Search the records for "spreads" and copy each line that holds it.

*** Opening Data for processing ***

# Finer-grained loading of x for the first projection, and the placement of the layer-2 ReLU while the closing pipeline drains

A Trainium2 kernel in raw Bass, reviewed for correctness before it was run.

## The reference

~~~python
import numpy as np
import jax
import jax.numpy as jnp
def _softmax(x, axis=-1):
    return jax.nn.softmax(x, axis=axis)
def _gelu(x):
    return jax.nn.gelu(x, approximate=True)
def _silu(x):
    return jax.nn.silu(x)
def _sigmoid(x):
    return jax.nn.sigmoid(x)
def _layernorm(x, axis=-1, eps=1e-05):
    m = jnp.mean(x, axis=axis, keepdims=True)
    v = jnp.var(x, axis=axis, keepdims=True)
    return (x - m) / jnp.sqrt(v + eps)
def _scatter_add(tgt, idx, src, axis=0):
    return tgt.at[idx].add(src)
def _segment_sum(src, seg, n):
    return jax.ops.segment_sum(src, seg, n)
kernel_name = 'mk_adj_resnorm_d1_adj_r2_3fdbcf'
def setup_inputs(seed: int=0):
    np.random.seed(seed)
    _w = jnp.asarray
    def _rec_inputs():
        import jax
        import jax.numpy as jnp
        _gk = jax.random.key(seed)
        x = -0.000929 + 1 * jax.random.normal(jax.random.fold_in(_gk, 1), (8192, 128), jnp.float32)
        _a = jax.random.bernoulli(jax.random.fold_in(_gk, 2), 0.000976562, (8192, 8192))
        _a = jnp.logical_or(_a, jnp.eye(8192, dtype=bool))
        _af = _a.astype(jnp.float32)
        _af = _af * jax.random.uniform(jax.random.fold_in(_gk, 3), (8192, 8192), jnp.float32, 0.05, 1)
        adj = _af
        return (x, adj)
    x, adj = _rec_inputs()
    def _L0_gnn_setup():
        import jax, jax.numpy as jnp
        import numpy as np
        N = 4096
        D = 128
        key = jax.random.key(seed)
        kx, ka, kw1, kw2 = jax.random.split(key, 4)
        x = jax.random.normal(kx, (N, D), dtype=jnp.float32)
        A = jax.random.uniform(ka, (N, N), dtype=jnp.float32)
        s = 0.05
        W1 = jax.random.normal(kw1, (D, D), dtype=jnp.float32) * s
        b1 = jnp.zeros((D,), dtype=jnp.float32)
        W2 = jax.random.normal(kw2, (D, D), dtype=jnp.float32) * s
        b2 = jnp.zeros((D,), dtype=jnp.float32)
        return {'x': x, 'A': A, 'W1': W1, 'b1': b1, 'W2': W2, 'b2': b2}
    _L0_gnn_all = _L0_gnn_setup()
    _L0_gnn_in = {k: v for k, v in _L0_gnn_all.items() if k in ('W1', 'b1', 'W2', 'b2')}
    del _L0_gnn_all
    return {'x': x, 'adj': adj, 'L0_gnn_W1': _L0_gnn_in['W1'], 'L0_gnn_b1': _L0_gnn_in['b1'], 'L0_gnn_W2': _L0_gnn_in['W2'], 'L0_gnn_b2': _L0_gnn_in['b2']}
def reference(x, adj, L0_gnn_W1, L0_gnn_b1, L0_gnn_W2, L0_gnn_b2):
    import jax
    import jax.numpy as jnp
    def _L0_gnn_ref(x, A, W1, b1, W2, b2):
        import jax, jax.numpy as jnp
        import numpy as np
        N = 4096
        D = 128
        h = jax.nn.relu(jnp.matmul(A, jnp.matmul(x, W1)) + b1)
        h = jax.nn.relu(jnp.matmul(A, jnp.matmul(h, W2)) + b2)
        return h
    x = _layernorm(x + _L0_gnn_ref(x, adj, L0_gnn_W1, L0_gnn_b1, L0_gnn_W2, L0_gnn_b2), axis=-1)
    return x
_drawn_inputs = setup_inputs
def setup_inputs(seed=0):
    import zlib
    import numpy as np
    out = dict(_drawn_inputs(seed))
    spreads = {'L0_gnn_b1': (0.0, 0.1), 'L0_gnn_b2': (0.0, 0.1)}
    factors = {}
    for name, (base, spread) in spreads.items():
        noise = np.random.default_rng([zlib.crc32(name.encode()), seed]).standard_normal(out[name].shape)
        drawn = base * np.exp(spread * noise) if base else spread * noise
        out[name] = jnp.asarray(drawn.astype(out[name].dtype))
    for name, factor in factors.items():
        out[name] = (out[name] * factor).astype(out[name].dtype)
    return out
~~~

*** Closing Data for processing ***

Completed exercise:
    spreads = {'L0_gnn_b1': (0.0, 0.1), 'L0_gnn_b2': (0.0, 0.1)}
    for name, (base, spread) in spreads.items():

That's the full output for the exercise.